The new federal standard for hospital mergers ... is that there is no standard. With the DOJ now promising a "case-by-case enforcement approach," healthcare leaders will need to defend their affiliation strategy with a mix of numbers and narrative.

On Feb. 3, 2023, the Justice Department lobbed a hand grenade into the healthcare market by withdrawing Clinton-era policy guidelines that had created an “antitrust safety zone” for most hospital M&A activity. Rather than issuing new guidelines, DOJ simply declared that it would take “a case-by-case enforcement approach … to better evaluate mergers and conduct in healthcare markets that may harm competition.”

In criminal law, the U.S. standard has always been “innocent until proven guilty.” In a way, the Clinton guidelines extended that principle to healthcare mergers by specifying the types of deals that were presumed to pass muster, absent any “extraordinary circumstances.” If you were a small hospital – and a rural hospital, in particular – you didn’t have much worry that the Justice Department might sue to block your merger plans.

The strategy advisors at Ascendient have been doing hospital M&A for 20 years, often working with smaller providers that desperately need greater resources in order to survive and thrive. In those engagements, we were guided by the Statements of Antitrust Enforcement Policy that were published in 1996.

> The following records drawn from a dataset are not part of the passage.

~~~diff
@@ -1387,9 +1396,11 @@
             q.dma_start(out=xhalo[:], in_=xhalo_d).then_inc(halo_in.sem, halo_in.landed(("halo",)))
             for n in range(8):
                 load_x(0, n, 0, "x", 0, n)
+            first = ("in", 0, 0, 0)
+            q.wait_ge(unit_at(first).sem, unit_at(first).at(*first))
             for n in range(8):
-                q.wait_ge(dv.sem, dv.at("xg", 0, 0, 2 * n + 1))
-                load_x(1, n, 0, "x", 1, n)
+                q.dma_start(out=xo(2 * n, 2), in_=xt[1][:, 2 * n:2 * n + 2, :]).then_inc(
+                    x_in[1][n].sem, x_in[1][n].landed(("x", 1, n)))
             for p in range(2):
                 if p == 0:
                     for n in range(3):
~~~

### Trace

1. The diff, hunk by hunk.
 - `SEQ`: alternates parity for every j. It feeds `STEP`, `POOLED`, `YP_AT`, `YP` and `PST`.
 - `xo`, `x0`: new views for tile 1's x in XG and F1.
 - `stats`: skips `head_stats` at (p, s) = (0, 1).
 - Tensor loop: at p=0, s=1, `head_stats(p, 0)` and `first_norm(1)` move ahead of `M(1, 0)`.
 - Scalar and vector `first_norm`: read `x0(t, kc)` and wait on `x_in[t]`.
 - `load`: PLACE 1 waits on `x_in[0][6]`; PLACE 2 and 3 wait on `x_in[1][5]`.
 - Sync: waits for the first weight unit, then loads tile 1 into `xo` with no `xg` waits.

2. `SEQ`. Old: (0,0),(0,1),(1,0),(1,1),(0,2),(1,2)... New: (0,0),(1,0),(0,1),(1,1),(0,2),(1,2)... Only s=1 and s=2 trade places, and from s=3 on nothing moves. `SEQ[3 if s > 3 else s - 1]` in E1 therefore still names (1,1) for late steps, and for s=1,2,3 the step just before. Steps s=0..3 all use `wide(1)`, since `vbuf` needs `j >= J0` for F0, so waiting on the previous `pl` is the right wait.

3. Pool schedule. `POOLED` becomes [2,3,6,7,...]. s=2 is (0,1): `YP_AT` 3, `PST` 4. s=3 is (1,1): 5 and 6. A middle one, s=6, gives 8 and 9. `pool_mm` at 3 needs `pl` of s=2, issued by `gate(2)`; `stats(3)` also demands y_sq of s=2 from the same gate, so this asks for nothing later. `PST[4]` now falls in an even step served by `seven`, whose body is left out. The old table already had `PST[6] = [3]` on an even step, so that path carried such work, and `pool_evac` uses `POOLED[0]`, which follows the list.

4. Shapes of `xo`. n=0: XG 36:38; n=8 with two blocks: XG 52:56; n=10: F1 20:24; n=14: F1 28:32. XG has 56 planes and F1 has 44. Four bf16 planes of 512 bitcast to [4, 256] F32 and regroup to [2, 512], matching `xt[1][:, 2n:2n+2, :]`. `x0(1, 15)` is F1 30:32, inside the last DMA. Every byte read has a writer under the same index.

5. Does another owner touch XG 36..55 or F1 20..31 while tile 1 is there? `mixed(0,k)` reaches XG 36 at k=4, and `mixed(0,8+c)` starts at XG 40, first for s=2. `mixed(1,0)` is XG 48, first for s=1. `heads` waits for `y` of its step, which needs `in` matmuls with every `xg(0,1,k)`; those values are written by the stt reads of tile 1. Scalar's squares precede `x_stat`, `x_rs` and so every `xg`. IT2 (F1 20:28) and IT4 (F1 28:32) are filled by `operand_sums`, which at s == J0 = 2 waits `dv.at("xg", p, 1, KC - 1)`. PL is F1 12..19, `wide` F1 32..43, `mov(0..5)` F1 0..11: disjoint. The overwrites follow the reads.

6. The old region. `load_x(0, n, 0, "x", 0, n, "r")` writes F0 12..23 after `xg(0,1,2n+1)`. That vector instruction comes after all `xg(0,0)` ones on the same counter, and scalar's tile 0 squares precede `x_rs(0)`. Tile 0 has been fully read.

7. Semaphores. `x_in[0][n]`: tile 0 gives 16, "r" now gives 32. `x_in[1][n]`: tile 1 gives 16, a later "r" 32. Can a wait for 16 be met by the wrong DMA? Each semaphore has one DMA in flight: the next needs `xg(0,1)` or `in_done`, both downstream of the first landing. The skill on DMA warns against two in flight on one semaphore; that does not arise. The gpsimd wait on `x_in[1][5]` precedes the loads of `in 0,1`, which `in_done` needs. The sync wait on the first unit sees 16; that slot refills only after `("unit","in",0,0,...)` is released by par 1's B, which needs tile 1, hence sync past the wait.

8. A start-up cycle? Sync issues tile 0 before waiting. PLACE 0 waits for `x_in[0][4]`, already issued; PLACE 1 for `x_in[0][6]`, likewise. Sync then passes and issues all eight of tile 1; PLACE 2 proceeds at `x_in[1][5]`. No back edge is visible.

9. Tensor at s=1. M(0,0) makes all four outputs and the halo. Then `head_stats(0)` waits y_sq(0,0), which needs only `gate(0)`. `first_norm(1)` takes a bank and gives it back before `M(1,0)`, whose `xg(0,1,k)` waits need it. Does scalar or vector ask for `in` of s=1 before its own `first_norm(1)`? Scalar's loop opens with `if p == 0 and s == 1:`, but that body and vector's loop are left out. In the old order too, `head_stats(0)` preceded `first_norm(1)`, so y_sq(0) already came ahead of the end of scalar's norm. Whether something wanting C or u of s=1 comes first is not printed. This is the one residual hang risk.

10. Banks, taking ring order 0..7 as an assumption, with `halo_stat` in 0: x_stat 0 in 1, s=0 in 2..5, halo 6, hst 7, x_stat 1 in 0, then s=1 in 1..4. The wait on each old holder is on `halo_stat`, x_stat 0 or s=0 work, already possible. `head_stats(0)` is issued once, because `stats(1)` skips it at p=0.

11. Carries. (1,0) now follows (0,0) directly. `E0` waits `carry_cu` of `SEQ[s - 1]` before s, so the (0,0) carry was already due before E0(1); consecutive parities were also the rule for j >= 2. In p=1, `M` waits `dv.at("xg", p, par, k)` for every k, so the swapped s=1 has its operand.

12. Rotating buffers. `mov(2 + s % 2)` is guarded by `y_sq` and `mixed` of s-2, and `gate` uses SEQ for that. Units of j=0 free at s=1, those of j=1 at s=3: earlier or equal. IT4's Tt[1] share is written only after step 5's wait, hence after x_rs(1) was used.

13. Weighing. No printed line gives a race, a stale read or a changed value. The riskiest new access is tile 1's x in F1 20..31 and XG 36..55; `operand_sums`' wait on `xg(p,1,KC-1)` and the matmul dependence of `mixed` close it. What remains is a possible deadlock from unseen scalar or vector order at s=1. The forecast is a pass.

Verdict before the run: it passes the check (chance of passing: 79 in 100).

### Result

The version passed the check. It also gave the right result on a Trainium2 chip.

Now that those guidelines have been scrapped, the process of winning approval for any sort of hospital affiliation could look very different.

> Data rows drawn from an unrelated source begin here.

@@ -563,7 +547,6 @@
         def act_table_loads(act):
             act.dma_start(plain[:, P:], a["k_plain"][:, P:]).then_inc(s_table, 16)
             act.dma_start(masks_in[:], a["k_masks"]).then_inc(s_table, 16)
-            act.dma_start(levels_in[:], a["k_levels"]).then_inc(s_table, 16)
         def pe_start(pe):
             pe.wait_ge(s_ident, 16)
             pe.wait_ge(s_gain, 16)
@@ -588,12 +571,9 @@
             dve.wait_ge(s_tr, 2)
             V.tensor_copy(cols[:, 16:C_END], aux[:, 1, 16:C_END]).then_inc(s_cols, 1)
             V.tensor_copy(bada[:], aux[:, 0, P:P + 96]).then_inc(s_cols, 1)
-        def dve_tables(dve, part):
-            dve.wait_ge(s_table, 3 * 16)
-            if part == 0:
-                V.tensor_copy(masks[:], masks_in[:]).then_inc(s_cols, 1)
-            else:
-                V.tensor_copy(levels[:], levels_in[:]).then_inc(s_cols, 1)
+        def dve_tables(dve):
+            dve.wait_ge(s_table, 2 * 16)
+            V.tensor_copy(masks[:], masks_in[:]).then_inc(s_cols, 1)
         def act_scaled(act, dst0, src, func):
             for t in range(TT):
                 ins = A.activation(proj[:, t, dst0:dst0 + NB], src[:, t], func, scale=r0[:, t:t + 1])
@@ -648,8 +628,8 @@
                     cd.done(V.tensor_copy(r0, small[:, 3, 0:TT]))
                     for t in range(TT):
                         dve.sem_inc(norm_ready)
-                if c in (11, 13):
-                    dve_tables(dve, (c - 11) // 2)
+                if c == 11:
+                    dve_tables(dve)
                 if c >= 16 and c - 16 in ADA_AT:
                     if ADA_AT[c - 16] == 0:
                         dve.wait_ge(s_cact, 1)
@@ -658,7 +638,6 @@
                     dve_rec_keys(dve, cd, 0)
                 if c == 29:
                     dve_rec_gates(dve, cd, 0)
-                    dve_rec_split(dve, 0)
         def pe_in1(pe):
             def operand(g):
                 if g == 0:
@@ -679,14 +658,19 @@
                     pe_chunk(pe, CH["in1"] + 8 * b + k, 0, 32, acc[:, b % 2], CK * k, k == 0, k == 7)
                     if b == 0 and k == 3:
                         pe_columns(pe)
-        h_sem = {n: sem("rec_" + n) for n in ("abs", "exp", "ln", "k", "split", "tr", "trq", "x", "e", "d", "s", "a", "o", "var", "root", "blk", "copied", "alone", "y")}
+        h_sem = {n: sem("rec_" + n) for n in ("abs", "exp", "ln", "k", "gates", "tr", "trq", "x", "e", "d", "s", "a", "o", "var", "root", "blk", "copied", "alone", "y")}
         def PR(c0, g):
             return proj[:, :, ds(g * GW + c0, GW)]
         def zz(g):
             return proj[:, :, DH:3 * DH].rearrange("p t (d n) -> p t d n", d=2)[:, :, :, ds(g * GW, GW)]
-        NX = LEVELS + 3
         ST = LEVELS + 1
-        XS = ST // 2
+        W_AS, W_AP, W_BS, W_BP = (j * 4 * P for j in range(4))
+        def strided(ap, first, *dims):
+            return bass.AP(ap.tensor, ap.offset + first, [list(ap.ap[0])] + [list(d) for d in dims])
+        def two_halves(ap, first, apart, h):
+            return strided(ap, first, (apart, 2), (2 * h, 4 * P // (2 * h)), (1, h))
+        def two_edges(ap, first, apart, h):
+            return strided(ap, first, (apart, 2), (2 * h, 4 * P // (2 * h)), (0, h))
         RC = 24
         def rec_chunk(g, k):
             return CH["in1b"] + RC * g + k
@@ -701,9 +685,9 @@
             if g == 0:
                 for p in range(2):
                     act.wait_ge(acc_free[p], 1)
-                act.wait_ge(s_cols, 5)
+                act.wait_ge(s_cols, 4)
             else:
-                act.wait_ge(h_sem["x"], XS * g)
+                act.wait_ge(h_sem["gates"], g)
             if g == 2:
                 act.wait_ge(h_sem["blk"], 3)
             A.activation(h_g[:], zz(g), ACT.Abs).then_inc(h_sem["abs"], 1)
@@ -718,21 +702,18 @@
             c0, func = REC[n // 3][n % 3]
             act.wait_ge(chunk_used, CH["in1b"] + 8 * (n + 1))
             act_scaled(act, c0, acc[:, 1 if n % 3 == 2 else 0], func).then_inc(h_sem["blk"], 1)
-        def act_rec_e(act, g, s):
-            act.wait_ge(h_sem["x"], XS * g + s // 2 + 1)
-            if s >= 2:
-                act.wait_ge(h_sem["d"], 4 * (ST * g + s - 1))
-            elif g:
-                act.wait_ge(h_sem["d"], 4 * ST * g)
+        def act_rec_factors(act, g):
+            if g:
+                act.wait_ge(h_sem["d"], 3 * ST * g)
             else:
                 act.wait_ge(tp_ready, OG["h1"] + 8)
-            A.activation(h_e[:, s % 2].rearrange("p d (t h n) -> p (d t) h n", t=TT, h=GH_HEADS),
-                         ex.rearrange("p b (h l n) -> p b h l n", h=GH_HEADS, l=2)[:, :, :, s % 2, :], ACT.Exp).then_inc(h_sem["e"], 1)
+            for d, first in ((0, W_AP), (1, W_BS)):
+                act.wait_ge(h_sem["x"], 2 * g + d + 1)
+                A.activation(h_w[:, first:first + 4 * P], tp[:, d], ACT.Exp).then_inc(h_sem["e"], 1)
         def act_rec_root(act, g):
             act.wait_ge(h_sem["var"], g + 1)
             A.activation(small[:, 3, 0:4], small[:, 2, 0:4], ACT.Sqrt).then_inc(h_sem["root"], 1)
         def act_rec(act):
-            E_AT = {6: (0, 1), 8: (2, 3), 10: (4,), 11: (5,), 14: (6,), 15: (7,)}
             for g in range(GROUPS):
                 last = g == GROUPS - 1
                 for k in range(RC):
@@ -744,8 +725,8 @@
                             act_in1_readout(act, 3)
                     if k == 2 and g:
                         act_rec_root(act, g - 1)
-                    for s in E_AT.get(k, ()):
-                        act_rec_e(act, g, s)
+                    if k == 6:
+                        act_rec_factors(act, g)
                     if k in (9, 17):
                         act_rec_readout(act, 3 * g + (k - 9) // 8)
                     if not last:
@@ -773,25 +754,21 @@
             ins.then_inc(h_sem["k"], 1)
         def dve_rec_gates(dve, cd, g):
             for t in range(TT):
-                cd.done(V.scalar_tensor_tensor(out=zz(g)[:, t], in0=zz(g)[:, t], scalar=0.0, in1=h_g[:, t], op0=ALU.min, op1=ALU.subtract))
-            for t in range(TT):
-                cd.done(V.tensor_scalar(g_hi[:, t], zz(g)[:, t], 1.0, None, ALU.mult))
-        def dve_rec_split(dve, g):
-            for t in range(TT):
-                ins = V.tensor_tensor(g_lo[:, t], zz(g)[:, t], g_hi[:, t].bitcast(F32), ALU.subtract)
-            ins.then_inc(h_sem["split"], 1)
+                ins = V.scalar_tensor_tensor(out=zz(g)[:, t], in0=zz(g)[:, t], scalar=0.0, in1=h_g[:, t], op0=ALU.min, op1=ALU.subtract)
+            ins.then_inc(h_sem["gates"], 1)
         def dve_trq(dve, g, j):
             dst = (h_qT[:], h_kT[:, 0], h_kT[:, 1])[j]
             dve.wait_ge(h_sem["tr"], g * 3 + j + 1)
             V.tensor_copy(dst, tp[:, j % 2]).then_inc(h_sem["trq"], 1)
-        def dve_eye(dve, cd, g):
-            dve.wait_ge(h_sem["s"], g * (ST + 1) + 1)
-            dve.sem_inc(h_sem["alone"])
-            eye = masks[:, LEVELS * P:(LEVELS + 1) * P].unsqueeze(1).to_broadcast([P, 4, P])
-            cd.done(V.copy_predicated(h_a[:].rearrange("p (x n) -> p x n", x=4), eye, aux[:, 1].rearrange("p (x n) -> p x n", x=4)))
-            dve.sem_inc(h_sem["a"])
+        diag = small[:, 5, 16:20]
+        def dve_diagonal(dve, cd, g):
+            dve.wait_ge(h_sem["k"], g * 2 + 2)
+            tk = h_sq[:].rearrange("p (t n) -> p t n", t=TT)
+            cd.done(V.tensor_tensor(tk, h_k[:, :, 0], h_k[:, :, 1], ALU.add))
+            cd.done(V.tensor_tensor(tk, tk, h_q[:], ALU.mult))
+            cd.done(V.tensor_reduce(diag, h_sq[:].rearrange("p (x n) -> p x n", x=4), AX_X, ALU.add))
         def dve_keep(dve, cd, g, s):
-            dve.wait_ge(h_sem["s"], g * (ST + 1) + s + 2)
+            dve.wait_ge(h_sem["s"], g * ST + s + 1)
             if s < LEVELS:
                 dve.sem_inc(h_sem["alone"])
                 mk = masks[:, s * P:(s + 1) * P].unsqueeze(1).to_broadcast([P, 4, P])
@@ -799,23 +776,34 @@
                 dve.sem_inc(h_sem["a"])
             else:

States, too, are threatening to take a more active role in reviewing healthcare mergers. Minnesota, North Carolina, and Washington all have pending bills that could reduce merger activity through new regulatory hurdles and higher costs. Indiana and Oregon recently passed more restrictive merger laws, though the state healthcare association in Oregon has sued over alleged vague terms in the statute.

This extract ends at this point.